Task objective
Every line below between the line holding "1. Hunks in order." and the line holding "is created earlier.", inclusive, should be repeated exactly, and all other lines omitted.

Task input
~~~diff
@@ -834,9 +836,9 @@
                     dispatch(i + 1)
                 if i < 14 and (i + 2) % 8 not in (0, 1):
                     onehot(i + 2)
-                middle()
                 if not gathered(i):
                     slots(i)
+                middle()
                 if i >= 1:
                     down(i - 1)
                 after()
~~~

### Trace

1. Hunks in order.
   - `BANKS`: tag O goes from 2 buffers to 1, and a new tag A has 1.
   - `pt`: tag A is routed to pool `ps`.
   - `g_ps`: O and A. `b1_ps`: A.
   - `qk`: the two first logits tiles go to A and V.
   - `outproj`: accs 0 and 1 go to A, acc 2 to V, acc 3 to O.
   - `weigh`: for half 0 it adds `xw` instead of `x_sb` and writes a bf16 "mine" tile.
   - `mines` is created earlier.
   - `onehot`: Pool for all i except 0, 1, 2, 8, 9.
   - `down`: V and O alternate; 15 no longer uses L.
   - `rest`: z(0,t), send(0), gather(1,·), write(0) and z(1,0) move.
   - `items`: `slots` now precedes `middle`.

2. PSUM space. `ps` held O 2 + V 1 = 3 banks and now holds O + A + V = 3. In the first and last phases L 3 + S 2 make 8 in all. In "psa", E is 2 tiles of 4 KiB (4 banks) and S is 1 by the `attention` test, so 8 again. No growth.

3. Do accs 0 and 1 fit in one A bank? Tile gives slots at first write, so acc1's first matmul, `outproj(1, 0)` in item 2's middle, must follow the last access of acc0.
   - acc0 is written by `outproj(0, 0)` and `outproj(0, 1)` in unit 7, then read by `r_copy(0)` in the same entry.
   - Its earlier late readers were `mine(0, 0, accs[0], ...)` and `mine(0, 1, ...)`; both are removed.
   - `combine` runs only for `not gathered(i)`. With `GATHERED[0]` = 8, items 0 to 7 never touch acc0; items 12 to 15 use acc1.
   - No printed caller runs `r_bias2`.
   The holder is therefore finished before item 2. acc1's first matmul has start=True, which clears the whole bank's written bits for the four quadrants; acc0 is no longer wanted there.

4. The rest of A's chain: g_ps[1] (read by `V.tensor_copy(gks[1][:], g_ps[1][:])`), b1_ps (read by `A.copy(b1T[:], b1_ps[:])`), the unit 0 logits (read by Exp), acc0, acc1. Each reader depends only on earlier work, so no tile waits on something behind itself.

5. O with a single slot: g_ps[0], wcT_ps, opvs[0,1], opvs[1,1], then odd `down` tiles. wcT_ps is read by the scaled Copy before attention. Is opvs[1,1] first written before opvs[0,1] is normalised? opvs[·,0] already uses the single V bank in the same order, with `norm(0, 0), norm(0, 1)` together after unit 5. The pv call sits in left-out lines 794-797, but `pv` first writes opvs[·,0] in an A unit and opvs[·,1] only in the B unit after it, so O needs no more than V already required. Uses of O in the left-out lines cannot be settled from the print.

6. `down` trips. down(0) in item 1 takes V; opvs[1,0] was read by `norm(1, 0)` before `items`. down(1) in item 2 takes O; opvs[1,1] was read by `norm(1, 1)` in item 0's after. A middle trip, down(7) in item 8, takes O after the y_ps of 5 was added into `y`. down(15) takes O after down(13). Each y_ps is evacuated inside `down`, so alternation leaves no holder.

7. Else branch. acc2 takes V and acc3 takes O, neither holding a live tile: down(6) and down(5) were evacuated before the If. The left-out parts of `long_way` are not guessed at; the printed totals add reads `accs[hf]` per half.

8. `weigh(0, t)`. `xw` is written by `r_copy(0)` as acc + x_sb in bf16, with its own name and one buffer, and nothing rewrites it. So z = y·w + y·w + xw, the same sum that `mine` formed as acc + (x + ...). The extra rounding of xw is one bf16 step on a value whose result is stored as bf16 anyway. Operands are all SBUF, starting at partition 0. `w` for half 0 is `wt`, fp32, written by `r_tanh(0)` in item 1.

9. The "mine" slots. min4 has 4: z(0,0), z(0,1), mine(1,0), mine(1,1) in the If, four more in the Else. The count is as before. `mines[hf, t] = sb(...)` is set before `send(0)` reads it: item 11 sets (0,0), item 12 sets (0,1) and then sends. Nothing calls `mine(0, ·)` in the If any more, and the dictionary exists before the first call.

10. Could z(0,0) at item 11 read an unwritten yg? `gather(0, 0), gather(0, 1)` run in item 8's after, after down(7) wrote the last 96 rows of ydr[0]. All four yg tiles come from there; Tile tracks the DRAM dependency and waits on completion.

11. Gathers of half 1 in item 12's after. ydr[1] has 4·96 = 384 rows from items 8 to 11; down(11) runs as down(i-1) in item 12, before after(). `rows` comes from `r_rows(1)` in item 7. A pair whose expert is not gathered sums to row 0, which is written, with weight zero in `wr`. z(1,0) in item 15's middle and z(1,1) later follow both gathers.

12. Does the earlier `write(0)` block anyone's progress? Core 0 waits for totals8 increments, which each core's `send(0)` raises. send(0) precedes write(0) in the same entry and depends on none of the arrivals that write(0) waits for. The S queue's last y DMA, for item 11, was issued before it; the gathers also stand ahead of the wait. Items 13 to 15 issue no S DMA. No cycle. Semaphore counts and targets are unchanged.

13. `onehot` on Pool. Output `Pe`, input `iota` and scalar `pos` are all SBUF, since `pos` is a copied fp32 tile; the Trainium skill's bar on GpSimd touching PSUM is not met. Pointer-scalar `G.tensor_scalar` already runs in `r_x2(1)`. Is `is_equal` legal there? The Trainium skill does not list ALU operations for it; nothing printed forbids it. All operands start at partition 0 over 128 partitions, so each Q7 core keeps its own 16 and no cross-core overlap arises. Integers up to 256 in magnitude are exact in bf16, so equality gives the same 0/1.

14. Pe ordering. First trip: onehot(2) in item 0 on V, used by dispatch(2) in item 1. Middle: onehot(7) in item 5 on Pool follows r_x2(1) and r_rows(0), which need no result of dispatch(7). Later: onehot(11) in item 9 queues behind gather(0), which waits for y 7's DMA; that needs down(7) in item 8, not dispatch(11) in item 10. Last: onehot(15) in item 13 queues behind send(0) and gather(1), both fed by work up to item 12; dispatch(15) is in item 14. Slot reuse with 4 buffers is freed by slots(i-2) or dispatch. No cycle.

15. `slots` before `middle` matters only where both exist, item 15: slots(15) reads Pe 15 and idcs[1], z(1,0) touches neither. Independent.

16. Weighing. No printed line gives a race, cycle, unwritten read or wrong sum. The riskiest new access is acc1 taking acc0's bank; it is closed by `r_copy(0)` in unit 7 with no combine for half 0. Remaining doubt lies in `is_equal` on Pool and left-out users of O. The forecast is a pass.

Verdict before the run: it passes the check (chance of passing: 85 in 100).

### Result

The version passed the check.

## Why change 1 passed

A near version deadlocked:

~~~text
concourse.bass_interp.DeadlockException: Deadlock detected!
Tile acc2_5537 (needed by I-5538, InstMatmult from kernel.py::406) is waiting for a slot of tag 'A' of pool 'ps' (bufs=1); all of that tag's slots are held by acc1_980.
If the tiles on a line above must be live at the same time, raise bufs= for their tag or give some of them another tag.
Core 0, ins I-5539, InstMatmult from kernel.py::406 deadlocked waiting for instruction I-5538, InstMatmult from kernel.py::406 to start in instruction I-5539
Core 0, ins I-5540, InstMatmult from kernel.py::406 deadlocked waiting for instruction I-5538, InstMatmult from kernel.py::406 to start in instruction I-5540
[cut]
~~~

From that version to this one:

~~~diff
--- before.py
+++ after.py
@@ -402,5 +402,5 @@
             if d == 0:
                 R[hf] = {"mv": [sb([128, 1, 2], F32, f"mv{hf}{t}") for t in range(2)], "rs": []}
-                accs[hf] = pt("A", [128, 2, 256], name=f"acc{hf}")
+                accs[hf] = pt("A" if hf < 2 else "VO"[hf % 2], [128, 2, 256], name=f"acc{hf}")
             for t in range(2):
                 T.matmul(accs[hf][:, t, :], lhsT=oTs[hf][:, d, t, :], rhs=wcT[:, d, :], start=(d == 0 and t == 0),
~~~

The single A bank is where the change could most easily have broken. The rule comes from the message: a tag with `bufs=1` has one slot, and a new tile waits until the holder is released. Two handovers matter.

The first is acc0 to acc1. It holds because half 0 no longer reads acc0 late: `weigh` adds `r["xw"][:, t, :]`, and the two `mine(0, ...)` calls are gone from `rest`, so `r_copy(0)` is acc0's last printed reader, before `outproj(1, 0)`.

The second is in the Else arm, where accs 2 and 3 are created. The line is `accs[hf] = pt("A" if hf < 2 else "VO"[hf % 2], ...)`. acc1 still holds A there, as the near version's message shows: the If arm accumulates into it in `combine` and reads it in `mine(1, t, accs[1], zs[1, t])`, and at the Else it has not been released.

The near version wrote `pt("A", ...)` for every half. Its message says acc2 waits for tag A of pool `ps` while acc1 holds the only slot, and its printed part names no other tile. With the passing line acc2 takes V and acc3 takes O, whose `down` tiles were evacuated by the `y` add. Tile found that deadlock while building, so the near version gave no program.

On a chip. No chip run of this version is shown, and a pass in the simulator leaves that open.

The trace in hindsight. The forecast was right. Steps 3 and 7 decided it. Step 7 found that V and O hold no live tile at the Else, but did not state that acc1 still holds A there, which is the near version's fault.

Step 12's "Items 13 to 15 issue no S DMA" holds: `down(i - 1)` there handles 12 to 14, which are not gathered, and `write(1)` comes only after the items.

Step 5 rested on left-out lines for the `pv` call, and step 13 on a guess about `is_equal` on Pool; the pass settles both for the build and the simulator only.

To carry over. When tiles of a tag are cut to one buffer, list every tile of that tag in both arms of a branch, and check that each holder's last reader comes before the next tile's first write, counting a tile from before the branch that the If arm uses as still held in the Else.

Response to the task
1. Hunks in order.
   - `BANKS`: tag O goes from 2 buffers to 1, and a new tag A has 1.
   - `pt`: tag A is routed to pool `ps`.
   - `g_ps`: O and A. `b1_ps`: A.
   - `qk`: the two first logits tiles go to A and V.
   - `outproj`: accs 0 and 1 go to A, acc 2 to V, acc 3 to O.
   - `weigh`: for half 0 it adds `xw` instead of `x_sb` and writes a bf16 "mine" tile.
   - `mines` is created earlier.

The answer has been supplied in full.